The set of all fixed points of a continuous function is an interval The function $f:\mathbb{R}\rightarrow \mathbb{R}$ is said to have property
(P) if
$$
\text{(P) }f\text{ is continuous and }2f\left( f\left( x\right) \right)
=3f\left( x\right) -x,\text{ }\forall x\in \mathbb{R}\text{.}
$$
I want to prove that if $f$ has (P), then the set of all fixed points of $f$,
$$
M=\left\{ x\in \mathbb{R}\text{, }f\left( x\right) =x\right\}
$$
is a non-empty interval.
Denote $f^{n}:=\underset{n\text{ times }f}{\underbrace{f\circ ...\circ f}},$ $\forall n\geq 2,$ $f^{1}:=f.$ Since (P) one deduces inductively that $f$
fulfills the second-order recurrence
$$
2f^{n+2}\left( x\right) -3f^{n+1}\left( x\right) +f^{n}\left( x\right) =0,%
\text{ }\forall x\in \mathbb{R},\text{ }\forall n\geq 1.
$$
The characteristic equation
$$
2r^{2}-3r+1=0
$$
gives the roots
$$
r_{1}=1\text{, }r_{2}=\frac{1}{2}.
$$
Hence,
$$
f^{n}\left( x\right) =a\left( x\right) +\frac{b\left( x\right) }{2^{n}},%
\text{ }\forall x\in \mathbb{R}\text{, }\forall n\geq 1,
$$
where
$$
b\left( x\right) =-a\left( x\right) +x.
$$
I don't know how to determine from now on the function $a\left( x\right) .$
I also want to find all functions having (P).
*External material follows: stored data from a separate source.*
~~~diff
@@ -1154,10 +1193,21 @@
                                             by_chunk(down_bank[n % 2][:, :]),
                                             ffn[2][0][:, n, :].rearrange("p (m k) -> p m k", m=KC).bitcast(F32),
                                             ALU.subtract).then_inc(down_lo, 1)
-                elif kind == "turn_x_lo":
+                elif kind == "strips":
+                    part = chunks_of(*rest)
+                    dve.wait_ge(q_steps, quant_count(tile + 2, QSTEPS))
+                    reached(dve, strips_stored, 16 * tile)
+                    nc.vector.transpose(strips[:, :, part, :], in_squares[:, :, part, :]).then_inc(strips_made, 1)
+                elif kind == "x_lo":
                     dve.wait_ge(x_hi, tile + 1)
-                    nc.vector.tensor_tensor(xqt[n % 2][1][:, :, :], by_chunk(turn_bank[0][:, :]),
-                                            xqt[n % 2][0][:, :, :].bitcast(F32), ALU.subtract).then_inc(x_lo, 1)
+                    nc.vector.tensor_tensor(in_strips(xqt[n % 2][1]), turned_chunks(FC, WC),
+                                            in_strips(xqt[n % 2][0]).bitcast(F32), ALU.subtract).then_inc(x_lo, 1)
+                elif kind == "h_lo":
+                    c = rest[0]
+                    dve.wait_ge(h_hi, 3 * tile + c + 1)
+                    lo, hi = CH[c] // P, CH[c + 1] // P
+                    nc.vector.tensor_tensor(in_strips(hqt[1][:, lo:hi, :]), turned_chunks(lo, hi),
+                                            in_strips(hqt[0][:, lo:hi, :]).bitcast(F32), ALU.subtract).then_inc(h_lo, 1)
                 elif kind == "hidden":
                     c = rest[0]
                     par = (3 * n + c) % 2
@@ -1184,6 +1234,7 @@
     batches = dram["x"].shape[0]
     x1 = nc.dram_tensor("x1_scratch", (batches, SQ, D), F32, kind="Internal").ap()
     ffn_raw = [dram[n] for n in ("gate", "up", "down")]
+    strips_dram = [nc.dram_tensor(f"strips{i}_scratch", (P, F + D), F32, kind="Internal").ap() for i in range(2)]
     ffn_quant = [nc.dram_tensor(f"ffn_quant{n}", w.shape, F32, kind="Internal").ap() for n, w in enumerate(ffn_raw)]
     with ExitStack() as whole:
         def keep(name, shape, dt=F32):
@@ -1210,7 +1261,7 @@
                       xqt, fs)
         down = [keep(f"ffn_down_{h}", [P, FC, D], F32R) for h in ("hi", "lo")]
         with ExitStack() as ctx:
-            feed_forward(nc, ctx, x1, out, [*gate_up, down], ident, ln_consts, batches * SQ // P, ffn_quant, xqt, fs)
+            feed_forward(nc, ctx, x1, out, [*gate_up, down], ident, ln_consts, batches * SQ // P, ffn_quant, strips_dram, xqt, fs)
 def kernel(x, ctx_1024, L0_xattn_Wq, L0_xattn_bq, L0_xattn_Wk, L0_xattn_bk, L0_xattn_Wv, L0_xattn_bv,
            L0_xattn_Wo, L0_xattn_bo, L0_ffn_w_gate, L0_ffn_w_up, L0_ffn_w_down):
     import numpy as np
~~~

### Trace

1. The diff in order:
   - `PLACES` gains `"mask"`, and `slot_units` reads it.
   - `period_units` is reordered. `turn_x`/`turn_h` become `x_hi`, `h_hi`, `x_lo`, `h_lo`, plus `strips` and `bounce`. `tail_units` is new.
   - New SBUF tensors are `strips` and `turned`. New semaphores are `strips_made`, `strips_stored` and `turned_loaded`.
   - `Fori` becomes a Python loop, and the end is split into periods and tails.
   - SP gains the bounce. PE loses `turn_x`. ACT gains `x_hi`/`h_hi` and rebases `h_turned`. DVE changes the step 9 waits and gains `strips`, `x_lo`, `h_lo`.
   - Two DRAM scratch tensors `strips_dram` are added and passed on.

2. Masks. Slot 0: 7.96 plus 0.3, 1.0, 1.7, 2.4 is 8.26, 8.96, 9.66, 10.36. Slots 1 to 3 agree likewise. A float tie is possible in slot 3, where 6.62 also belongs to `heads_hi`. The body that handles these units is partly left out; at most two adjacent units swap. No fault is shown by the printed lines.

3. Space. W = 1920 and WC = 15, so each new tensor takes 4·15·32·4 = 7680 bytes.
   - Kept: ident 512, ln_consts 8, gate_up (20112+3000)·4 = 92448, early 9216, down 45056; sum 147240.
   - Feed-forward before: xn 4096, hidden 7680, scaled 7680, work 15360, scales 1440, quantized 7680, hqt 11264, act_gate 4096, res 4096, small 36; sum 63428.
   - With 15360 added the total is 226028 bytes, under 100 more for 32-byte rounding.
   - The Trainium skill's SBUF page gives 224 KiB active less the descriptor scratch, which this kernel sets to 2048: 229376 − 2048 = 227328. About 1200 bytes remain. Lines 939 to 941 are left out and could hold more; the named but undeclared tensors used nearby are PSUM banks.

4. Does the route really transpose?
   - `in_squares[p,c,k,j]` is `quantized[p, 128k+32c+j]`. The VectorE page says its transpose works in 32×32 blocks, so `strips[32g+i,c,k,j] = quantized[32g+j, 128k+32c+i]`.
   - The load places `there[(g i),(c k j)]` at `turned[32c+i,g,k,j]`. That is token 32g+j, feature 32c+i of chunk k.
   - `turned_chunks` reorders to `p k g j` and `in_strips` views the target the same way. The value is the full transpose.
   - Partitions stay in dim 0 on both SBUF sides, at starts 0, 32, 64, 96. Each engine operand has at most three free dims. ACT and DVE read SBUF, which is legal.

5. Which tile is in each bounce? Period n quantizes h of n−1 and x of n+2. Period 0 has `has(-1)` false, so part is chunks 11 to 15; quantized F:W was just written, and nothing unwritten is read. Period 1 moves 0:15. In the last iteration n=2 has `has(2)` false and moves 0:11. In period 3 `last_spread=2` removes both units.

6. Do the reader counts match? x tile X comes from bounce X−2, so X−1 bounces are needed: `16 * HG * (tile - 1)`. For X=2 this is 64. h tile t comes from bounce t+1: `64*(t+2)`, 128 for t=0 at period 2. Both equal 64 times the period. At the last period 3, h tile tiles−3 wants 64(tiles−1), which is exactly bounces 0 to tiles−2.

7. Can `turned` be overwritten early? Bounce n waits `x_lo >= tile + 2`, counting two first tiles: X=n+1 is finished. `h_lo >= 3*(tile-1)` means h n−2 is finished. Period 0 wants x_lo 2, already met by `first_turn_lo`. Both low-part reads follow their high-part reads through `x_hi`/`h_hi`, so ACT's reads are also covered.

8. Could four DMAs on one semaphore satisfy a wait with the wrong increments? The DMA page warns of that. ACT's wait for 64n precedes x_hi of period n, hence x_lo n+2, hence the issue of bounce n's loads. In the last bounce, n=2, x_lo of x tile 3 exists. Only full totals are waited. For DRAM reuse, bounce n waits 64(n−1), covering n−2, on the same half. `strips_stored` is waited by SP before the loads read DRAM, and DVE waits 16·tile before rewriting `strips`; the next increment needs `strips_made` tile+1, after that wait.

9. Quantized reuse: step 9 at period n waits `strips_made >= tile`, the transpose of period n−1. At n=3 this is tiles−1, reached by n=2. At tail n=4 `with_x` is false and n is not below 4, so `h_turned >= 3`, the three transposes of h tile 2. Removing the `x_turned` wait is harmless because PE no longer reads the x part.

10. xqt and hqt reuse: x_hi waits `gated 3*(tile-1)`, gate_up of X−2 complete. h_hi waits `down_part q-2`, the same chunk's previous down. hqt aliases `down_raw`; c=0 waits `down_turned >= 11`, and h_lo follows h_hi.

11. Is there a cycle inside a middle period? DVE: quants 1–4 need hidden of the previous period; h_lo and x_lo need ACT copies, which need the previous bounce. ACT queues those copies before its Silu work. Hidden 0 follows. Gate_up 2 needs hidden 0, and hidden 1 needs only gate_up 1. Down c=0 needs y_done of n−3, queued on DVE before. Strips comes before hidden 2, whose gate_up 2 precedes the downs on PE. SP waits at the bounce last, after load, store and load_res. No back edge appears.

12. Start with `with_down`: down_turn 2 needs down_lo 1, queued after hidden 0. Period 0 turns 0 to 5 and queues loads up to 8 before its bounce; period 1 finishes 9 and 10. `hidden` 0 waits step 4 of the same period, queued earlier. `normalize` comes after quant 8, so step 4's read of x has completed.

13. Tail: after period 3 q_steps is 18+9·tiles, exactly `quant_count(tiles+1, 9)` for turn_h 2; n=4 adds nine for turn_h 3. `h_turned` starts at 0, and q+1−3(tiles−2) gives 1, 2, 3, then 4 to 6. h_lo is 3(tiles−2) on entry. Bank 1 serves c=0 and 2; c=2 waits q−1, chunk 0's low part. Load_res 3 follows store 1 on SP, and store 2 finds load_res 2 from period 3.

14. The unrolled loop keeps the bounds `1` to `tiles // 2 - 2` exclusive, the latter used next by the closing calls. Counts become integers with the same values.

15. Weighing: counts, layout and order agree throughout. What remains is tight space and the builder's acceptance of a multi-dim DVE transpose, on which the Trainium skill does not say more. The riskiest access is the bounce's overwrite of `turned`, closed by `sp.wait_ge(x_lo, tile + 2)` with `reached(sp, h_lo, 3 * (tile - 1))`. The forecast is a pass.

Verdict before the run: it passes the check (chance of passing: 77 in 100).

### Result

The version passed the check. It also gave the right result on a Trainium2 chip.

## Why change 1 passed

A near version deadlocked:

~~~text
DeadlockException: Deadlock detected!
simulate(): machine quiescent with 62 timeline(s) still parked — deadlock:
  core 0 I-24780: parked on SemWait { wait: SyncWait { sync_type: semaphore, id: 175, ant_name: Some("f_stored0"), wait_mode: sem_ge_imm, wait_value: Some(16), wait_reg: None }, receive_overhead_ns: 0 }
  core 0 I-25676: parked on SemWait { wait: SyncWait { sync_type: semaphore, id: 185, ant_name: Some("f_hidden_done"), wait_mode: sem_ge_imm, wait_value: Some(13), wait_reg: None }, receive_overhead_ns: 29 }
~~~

Any help would be really appreciated.
 A: Take any $a_0$. Define $a_1=f(a_0)$, $a_2=f(a_1)$, etc. Then
$$
f(a_{n+1})-a_{n+1}=f(f(a_{n}))-f(a_{n})=\frac 12 (f(a_n)-a_n).
$$
Thus
$$
f(a_n)-a_n=\frac{1}{2^n}(f(a_0)-a_0).
$$
Then
$$
a_{N+1}-a_0=
\sum_{n=0}^N a_{n+1}-a_n=\sum_{n=0}^N f(a_{n})-a_n=\sum_{n=0}^N \frac{1}{2^n}(f(a_0)-a_0)$$
Let $N\to\infty$, we see $a_{N+1}-a_0\to 2(f(a_0)-a_0)$. That is,
$$
a_N\to c=a_0+2[f(a_0)-a_0].
$$
But
$$f(c)=f(\lim a_N)=\lim f(a_N)=\lim a_{N+1}=c,$$
the second equal sign used $f$ being continuous.
So we get a fixed point.
If $f$ has at least two fixed points, assume the fixed point set is not an interval. Then  there exists an interval $[a, b]$ so that $f(a)=a$, $f(b)=b$ but $f(x)\neq x$ for $x\in (a, b)$. First assume $f(x)>x$ for $x\in (a, b)$. Take $a_0>a$ sufficiently close to
$a$, so $f(a_0)-a_0$ is very small. Thus we get a fixed point $c=a_0+2[f(a_0)-a_0]$ that is very close to $a_0$, but bigger than $a_0$ and therefore inside $(a, b)$. Contradiction. If $f(x)<x$ for $x\in (a, b)$ we can choose $a_0<b$ very close to $b$ and similarly get a contradiction.
For classification, one can check
$$
f=\left\{
\begin{array}{lllll}
\frac x2+\frac a2 & \ \ \ \ \text{ if } x<a \\
x & \ \ \ \ \text{ if } a\leq x\leq b \\
\frac x2+\frac b2 & \ \ \ \ \text{ if } x>b \\
\end{array}\right.
$$
Here $a\leq b$ are arbitrary. Sketch of proof: We see if $f(t)>t$ then there is a fixed point bigger than $t$; so after the fixed point interval $[a, b]$ we must have $f(t)<t$; similarly before the fixed point interval $[a, b]$ we must have $f(t)>t$. Observe if $x=a_0$ is not a fixed point, then all $a_n$ is not a fixed point, and if $f(a_0)>a_0$, then all $a_n$ satisfies
$f(a_n)>a_0$. Similar for $<$. So for $a_0$ before the fixed point interval, it must be $a_n\to a$, i.e.
$$
c=a_0+2[f(a_0)-a_0] \text{ must equal to } \,\, a
$$
This implied $f(a_0)=\frac{a_0}{2}+\frac a2$.